In mid-December 1776, the young United States of America, who recently declared independence from Great Britain in July, was a hair’s breadth away from losing the war. Since August, Major General George Washington has lost every major battle he had fought and had been chased out both New York and New Jersey. The Continental Army’s strength was a mere fraction of what it was during the heady days after the capture of Boston, nine months before. 80% of the Continental Army was killed, wounded, captured, or had deserted since the loss at Long Island in August. Even worse, morale for the remainder was rock bottom, and their enlistments ended in 11 days. The Continental Army had just finished fleeing across the Delaware River into Pennsylvania, abandoning the vital of state of New Jersey, with its prosperous farms and fertile recruiting grounds, destroying most of the boats on the river to delay the pursuing Hessians.

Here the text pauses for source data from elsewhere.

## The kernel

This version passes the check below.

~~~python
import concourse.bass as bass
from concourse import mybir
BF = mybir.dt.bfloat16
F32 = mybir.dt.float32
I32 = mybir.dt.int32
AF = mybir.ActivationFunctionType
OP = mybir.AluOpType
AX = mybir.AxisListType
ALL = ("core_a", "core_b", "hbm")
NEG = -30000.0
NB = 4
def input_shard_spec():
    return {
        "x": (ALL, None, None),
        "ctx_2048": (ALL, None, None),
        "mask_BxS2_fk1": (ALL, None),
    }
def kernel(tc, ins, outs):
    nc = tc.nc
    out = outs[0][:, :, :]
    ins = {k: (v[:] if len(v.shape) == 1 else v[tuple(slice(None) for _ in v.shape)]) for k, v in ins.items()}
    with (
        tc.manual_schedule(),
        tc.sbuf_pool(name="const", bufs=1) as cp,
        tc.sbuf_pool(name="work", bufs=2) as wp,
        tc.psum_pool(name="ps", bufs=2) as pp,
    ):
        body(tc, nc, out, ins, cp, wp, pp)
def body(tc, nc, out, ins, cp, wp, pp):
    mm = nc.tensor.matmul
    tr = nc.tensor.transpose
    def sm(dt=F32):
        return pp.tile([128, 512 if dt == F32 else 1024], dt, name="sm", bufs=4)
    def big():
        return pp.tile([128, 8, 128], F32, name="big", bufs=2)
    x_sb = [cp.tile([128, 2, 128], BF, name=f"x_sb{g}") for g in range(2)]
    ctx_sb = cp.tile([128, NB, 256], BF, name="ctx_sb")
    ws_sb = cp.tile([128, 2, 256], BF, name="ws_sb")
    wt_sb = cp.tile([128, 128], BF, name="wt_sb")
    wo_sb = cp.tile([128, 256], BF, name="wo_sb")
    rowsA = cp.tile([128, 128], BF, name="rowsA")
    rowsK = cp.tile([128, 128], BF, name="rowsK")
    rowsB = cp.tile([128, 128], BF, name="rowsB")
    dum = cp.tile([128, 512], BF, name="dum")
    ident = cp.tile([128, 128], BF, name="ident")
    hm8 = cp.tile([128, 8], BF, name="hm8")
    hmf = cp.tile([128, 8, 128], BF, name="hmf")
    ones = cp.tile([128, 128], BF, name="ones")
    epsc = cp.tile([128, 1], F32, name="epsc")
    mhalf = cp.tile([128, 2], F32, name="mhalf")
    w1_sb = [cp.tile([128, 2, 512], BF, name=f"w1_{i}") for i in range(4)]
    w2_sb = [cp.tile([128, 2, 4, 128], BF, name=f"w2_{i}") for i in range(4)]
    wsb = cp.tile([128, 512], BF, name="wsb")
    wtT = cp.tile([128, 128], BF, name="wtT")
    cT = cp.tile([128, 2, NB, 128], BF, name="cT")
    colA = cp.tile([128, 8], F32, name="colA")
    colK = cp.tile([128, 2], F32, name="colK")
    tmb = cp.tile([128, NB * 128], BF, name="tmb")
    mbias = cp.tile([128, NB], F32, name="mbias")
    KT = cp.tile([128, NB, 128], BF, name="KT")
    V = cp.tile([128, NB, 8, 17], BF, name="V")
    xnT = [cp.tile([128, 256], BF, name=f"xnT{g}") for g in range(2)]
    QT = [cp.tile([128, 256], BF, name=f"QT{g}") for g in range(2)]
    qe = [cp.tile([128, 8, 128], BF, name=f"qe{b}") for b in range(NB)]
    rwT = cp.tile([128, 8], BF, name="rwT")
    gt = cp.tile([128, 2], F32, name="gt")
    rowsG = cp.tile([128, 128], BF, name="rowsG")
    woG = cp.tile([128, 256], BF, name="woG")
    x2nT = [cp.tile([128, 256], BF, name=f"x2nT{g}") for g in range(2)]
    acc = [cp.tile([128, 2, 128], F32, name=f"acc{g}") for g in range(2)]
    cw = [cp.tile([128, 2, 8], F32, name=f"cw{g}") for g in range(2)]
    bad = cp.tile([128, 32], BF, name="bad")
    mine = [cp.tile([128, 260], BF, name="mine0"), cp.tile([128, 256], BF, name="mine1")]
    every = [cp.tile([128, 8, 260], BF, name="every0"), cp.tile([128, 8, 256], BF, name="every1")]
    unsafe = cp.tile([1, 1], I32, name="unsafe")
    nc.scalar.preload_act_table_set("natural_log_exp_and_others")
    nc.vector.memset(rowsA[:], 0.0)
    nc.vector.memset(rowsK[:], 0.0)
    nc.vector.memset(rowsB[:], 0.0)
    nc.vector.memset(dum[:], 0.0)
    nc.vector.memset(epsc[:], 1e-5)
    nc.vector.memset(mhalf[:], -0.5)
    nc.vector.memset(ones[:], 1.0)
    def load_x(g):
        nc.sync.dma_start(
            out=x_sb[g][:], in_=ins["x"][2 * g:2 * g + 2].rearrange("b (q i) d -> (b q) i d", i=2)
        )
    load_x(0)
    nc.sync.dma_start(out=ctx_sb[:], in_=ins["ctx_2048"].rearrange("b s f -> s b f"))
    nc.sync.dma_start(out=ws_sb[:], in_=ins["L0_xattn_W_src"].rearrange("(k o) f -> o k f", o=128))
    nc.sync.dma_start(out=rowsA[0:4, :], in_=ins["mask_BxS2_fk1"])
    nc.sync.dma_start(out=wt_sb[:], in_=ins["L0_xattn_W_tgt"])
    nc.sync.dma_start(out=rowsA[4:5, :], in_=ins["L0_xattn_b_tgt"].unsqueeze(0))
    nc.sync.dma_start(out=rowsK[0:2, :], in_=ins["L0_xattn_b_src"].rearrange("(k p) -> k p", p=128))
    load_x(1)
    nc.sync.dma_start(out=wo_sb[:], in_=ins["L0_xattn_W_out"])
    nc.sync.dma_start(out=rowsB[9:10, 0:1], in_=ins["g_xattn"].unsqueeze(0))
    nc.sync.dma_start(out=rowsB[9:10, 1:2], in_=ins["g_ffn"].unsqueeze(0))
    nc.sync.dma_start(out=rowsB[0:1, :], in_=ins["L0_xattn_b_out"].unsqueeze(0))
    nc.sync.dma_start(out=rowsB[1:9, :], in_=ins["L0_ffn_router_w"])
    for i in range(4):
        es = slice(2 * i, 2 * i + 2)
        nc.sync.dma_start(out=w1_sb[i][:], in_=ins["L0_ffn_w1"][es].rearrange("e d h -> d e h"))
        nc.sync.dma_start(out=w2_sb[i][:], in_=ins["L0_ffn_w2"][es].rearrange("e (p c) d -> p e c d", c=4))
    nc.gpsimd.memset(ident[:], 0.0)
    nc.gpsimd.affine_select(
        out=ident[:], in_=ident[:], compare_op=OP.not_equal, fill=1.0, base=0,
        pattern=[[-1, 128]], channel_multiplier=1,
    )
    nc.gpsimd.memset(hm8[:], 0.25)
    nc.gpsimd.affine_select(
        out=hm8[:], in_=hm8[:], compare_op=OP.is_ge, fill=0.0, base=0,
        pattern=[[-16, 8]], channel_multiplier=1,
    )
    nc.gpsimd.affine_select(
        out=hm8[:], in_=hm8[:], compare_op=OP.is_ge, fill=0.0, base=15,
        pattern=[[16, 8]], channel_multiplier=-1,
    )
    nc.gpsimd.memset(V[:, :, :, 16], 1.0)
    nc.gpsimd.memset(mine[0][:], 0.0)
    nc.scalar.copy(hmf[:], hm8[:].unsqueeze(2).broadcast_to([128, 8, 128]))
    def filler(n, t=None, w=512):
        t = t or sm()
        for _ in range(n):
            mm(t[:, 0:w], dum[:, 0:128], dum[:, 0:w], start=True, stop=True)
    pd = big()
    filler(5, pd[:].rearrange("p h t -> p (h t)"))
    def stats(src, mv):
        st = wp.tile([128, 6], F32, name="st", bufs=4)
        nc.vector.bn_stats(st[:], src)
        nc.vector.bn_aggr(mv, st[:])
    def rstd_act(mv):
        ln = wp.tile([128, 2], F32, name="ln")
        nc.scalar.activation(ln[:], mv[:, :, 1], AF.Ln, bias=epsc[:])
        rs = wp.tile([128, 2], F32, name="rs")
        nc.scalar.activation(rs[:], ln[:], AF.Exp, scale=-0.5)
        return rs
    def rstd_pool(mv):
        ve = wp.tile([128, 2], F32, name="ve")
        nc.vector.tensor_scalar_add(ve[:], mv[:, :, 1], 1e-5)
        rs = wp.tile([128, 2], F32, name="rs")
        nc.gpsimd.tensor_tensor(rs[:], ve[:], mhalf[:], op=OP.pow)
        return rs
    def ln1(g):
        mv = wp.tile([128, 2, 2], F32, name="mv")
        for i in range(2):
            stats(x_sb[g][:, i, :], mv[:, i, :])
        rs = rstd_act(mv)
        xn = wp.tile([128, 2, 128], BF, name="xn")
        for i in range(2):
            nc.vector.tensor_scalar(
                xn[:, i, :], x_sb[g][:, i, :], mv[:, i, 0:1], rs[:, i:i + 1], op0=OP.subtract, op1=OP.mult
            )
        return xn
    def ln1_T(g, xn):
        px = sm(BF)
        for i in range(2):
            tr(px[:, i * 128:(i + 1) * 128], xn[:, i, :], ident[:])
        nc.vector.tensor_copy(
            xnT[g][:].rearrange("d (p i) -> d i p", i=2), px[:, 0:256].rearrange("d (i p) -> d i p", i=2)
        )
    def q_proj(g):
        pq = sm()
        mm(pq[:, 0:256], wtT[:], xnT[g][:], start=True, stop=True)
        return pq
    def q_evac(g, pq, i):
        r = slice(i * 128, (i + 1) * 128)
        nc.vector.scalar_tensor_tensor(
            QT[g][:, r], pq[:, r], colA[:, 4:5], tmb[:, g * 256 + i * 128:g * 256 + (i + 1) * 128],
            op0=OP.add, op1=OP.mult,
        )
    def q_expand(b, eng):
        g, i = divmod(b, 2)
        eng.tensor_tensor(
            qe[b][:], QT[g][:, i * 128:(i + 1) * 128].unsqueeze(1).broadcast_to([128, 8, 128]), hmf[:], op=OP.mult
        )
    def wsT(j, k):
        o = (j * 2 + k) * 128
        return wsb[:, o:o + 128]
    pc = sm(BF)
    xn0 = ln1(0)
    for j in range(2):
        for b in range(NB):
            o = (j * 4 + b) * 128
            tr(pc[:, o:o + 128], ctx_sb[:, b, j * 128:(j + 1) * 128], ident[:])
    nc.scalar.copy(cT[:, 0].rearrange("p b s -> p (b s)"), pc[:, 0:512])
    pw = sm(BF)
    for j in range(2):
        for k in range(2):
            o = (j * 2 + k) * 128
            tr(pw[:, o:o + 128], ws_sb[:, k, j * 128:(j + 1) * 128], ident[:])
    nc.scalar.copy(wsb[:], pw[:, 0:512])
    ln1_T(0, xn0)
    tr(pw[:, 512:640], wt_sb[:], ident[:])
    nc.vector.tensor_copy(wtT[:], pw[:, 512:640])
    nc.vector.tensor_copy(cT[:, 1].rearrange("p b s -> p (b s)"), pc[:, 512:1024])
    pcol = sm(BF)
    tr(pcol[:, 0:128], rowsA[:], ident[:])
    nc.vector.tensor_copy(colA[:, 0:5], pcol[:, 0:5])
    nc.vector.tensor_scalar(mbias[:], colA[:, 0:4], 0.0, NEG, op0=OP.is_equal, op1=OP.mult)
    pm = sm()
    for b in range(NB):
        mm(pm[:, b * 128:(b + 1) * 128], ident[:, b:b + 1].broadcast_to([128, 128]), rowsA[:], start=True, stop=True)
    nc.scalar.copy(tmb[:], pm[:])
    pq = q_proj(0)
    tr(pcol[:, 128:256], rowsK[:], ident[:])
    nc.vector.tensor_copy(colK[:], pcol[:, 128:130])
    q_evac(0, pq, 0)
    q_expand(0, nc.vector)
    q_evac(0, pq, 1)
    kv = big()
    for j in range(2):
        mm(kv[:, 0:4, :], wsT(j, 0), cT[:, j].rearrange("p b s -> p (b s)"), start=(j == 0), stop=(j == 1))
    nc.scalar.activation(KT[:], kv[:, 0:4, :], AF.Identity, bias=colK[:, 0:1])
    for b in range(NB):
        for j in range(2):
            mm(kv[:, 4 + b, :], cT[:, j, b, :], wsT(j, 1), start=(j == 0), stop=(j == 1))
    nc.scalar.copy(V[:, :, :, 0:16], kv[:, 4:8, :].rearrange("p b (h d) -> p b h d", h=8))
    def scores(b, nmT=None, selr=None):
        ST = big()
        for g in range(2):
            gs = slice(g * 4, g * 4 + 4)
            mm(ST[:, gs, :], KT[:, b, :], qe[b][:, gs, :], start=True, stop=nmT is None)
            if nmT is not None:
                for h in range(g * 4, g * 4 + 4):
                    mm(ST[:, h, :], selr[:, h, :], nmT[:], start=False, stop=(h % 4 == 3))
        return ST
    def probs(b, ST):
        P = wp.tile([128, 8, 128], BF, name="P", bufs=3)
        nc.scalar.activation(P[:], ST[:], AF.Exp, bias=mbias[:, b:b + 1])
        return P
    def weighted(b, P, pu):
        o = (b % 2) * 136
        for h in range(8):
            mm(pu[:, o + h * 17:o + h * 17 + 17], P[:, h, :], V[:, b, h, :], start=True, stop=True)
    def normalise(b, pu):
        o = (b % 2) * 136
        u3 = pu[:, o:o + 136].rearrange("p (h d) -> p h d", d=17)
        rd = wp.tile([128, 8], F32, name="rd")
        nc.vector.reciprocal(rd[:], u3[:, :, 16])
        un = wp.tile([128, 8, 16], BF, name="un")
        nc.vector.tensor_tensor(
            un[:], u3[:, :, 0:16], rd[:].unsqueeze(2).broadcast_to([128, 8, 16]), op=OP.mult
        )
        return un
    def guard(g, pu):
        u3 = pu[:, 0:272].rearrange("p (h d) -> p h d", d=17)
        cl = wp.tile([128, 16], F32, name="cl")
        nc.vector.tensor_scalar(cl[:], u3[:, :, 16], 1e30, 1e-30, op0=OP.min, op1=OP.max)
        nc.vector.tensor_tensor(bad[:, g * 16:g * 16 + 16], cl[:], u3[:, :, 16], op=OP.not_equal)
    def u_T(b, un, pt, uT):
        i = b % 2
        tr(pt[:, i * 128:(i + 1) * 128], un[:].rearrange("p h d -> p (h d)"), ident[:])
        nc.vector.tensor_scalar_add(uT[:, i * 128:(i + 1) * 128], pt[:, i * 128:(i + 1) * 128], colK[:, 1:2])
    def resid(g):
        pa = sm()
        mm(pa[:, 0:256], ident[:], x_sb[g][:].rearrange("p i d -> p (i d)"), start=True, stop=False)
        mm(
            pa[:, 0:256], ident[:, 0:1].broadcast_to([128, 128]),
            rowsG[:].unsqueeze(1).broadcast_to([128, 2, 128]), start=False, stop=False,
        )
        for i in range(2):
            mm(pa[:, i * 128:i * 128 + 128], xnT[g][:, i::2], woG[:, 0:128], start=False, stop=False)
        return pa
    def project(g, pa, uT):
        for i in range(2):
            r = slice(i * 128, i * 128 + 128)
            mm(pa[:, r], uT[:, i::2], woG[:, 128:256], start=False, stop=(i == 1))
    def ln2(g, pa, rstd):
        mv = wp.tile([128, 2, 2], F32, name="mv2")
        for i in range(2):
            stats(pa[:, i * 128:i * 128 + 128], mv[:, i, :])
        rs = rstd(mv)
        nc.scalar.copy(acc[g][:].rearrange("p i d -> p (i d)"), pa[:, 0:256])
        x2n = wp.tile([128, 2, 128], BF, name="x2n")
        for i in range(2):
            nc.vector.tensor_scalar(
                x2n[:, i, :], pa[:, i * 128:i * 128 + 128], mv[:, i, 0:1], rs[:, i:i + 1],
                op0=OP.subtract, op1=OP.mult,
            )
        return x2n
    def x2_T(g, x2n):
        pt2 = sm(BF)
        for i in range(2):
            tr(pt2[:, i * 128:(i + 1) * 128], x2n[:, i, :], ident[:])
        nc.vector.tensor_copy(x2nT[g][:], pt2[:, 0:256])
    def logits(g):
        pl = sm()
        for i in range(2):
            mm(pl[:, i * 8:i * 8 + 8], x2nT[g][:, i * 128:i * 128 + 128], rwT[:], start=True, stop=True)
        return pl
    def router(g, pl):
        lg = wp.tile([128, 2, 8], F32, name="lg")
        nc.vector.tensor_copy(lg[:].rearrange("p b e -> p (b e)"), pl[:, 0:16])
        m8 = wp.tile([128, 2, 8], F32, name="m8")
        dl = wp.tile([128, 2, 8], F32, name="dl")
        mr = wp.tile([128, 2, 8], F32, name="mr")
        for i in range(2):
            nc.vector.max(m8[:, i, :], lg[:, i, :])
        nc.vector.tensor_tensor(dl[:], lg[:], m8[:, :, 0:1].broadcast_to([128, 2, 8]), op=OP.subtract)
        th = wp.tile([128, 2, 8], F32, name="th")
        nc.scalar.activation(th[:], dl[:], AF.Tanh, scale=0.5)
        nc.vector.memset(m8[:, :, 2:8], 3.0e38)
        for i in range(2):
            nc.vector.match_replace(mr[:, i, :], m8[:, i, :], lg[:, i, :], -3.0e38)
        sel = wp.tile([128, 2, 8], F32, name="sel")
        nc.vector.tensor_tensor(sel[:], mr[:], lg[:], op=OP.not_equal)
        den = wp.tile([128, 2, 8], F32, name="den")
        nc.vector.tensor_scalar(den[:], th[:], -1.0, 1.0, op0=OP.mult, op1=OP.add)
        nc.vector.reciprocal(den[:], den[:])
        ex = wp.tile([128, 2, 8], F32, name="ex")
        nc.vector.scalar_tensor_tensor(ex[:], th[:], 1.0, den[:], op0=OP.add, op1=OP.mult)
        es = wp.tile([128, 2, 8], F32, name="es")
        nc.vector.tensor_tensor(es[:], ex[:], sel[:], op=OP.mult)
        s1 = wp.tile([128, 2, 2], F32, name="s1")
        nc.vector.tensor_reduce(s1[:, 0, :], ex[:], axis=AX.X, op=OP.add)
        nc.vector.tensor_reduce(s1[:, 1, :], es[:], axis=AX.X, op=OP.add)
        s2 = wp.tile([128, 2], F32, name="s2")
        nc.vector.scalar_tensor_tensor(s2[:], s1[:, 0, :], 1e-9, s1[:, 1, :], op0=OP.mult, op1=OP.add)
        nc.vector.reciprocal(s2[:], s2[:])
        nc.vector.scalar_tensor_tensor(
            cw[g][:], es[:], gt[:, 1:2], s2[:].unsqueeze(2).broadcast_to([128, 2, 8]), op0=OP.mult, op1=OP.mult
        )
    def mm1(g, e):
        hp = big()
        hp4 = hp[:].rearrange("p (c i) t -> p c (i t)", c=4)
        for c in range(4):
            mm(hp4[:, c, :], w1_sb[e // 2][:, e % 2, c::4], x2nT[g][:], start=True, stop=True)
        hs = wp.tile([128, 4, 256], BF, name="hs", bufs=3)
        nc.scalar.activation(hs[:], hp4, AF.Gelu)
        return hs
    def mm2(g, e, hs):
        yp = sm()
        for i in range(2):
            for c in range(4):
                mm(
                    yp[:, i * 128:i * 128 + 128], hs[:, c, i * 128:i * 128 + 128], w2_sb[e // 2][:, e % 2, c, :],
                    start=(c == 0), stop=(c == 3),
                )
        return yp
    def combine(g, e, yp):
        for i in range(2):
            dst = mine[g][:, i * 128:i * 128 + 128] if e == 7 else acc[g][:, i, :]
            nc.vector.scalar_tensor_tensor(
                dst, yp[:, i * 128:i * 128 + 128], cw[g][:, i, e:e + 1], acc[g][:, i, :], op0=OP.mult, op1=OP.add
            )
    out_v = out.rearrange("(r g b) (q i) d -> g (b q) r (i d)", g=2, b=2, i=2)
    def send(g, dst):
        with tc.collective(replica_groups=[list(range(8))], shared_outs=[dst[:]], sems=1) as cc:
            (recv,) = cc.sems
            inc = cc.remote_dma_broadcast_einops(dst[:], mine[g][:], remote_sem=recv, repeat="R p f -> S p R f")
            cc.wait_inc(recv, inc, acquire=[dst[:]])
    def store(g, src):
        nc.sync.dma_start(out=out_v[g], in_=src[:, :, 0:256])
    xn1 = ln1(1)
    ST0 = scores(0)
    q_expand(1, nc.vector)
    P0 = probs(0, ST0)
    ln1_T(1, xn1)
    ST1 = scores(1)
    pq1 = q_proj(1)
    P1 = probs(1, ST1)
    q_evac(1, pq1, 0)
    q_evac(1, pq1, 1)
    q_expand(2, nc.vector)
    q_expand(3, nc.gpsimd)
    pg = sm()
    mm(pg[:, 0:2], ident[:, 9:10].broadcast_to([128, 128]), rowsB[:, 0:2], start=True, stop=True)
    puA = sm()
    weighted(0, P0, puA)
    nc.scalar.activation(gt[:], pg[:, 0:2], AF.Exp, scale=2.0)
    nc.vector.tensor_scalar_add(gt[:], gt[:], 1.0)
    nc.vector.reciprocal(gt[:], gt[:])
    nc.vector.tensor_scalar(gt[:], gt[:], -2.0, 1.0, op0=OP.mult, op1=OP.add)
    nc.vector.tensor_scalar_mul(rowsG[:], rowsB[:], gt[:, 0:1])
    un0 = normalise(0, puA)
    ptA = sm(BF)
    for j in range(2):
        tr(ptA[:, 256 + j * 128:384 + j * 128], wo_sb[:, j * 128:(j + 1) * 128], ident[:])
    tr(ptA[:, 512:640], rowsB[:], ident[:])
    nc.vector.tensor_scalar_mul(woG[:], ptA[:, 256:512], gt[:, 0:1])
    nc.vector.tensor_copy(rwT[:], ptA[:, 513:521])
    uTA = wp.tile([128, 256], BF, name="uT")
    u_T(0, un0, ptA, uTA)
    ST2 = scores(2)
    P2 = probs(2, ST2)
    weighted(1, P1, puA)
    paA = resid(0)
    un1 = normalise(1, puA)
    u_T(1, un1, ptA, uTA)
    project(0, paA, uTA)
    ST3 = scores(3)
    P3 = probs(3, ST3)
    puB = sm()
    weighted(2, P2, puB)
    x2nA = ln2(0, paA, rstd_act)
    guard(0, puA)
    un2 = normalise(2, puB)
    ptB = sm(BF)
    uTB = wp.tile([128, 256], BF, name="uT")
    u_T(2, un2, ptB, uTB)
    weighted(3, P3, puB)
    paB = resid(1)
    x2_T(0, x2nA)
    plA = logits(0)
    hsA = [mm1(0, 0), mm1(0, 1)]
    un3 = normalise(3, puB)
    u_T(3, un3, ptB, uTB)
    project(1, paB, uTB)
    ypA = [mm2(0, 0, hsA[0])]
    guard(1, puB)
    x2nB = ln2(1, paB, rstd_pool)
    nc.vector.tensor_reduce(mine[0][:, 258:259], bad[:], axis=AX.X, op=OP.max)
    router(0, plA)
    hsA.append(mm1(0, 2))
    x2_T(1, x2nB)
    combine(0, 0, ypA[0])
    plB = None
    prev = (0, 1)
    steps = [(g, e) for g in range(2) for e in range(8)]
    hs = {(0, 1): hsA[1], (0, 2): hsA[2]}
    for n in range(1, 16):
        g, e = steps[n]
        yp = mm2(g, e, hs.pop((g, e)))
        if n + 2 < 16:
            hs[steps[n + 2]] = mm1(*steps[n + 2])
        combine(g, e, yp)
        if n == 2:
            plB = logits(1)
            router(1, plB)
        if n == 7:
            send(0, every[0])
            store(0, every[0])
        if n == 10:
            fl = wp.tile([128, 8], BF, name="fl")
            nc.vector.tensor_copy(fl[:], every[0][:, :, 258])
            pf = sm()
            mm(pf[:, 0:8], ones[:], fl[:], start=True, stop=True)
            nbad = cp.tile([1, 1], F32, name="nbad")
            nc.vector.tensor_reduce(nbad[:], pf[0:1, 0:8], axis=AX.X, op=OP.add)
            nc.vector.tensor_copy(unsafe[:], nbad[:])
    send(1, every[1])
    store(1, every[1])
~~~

On 19 December 1776. Thomas Paine published the pamphlet, “The American Crisis” in response to the continued disasters. It begins,
“THESE are the times that try men’s souls. The summer soldier and the sunshine patriot will, in this crisis, shrink from the service of their country; but he that stands by it now, deserves the love and thanks of man and woman. Tyranny, like hell, is not easily conquered; yet we have this consolation with us, that the harder the conflict, the more glorious the triumph. What we obtain too cheap, we esteem too lightly: it is dearness only that gives every thing its value…”
On Christmas Night, 1776, the Marblehead fishermen of Colonel John Glover’s 14th Continentals “The Amphibious Regiment” ferried the remnants of the Continental Army, whose enlistments would expire on New Year’s Day, across the Delaware River back into New Jersey. The process took all night and into Christmas morning. Washington wanted to attack the Hessian garrison at dawn, but there simply wasn’t enough boats and what few there were, were used inefficiently by the young Continental Army, inexperienced in the ways of logistics. Luckily, a blinding snowstorm covered the move from prying eyes. This was little comfort to the men in the columns who eventually had to make a nine mile forced march through it. Nonetheless , they surprised the Hessian regiment at Trenton who were hung over from Christmas celebrations the night before.
At a drunken card game during the Christmas celebration, Hessian Col Johann Raul was slipped a note by a loyalist informer of Washington’s maneuver, but he never read it. At 8 am Christmas morning, the Continental Army attacked, with Washington in the van. Edward Hand’s Pennsylvania Riflemen and John Sullivan’s Continentals prevented any Hessian escape blocking the road to Princeton and bridge over Assunpink Creek respectively. Though most of the Hessian command was still drunk or hungover from the celebrations the night before, the American attack was spotted in enough time for the Hessians to react. Their duty company fought a house to house battle, slowly falling back through the town, delaying the Continental Army long enough for Raul to form most of his men in a field outside of town. After Knox’s cannon came into action, Raul knew he had to break out. His mercenary professionals moved quickly into a flank attack on Washington’s disorganized main body in order to escape, but Washington deftly parried the thrust, but only because he was in position to do so. Though chaotic, the Battle of Trenton lasted only 19 minutes before the Hessians surrendered and promptly began losing their boots to the ragged but jubilant soldiers of the Continental army.
The entire Continental Army reenlisted the next day. George Washington gave America its first Christmas present.